# Your goal
Scan the entries below for the word "goes", then copy each line that holds it.

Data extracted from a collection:
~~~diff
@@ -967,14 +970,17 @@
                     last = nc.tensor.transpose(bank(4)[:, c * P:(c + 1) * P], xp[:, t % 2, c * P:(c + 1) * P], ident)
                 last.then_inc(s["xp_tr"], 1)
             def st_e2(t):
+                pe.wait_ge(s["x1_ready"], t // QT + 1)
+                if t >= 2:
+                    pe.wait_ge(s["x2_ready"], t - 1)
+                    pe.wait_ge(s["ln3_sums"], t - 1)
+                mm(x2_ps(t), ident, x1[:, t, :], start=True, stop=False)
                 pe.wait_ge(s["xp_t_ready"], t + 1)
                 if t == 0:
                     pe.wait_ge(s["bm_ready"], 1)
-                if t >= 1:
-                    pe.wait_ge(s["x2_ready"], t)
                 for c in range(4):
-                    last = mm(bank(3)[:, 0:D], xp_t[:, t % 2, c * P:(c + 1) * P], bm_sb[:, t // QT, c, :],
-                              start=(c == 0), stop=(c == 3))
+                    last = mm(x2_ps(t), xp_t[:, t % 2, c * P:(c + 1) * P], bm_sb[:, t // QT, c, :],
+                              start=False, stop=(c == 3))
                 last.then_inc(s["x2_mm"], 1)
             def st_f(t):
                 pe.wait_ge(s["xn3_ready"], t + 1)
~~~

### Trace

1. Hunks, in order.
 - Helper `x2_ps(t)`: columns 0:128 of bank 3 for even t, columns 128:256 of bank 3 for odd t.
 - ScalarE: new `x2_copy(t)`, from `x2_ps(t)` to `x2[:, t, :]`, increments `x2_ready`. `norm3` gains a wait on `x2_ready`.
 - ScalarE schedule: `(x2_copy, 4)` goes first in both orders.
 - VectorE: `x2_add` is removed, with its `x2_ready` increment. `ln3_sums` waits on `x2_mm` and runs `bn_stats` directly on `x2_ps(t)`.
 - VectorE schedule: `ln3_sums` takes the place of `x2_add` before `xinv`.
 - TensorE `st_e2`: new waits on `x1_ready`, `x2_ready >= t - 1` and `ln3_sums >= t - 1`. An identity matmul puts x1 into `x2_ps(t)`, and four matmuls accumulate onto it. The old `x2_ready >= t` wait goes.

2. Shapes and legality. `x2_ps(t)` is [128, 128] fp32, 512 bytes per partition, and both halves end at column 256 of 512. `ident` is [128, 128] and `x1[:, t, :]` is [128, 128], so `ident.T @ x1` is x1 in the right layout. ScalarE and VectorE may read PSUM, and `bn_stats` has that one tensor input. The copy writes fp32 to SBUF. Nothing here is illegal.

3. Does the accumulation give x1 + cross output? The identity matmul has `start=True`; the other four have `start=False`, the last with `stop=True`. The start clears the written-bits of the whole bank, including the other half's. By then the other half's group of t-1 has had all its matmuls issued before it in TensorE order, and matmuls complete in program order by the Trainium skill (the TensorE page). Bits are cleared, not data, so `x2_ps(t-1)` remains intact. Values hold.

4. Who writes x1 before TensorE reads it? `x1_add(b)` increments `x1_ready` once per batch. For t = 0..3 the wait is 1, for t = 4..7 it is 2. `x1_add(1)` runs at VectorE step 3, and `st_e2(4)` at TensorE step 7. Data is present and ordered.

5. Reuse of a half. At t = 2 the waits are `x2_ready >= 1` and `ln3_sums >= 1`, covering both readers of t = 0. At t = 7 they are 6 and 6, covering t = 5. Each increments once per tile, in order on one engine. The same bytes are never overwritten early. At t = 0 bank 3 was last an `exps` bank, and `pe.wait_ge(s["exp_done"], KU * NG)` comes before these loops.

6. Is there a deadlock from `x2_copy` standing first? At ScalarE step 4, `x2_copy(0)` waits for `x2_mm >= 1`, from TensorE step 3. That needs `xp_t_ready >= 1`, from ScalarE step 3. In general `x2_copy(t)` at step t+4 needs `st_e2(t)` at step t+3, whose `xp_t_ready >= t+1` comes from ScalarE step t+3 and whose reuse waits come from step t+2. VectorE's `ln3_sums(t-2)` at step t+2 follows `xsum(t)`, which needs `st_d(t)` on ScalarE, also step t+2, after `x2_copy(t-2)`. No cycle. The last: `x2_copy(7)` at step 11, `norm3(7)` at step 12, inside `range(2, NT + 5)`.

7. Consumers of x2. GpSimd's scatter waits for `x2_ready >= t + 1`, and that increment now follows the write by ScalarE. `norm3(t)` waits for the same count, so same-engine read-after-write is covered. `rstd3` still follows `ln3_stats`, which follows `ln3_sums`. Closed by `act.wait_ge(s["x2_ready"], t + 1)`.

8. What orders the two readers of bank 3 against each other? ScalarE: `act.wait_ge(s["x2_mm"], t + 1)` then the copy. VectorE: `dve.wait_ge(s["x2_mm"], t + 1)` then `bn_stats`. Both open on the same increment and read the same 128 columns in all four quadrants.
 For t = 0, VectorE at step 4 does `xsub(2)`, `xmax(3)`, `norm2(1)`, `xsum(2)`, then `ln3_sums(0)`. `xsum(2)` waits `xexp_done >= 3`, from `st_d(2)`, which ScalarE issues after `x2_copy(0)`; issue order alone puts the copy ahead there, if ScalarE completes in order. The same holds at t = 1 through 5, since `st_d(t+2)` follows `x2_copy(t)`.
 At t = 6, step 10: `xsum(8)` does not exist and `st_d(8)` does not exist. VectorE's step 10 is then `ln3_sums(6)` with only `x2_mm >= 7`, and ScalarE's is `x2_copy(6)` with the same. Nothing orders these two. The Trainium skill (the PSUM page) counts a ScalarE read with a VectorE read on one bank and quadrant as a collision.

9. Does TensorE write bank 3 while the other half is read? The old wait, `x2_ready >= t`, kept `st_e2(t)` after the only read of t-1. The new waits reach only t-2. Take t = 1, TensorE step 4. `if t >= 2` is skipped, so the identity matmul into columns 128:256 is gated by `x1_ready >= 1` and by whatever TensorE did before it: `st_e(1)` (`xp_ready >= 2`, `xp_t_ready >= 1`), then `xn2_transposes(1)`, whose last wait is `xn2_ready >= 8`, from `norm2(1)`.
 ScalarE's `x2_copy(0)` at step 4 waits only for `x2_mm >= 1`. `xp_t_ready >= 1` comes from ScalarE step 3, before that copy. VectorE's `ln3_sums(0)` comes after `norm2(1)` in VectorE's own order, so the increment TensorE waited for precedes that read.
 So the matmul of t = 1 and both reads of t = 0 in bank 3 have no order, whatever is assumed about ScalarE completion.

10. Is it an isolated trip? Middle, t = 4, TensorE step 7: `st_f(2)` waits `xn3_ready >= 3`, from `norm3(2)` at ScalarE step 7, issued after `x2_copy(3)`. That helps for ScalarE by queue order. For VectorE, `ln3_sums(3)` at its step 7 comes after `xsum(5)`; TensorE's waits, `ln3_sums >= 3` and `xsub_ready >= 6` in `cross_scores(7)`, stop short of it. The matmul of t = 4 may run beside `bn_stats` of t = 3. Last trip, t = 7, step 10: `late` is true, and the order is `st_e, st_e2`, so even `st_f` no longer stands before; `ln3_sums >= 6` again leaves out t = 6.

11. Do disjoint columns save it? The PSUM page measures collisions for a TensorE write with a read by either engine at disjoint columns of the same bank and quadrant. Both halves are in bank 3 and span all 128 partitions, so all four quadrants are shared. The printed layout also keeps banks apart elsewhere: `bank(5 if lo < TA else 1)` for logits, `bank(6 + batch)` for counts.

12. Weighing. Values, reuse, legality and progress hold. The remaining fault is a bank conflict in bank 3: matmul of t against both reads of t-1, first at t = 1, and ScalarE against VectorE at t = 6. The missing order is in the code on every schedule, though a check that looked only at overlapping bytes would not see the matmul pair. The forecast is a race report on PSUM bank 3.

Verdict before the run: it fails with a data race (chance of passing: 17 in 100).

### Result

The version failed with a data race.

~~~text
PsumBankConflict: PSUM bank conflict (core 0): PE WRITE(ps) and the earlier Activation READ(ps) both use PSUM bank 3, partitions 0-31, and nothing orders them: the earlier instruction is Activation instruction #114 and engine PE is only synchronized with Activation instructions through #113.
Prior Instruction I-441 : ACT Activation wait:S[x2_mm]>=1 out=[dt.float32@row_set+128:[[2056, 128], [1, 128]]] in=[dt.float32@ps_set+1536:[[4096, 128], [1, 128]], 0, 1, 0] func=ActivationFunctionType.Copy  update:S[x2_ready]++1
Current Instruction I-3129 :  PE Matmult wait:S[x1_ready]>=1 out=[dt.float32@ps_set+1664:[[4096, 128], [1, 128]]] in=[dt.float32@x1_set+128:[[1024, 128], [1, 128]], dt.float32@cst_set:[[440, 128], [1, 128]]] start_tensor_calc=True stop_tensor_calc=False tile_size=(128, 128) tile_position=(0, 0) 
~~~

# Solved exercise
 - ScalarE schedule: `(x2_copy, 4)` goes first in both orders.
 - TensorE `st_e2`: new waits on `x1_ready`, `x2_ready >= t - 1` and `ln3_sums >= t - 1`. An identity matmul puts x1 into `x2_ps(t)`, and four matmuls accumulate onto it. The old `x2_ready >= t` wait goes.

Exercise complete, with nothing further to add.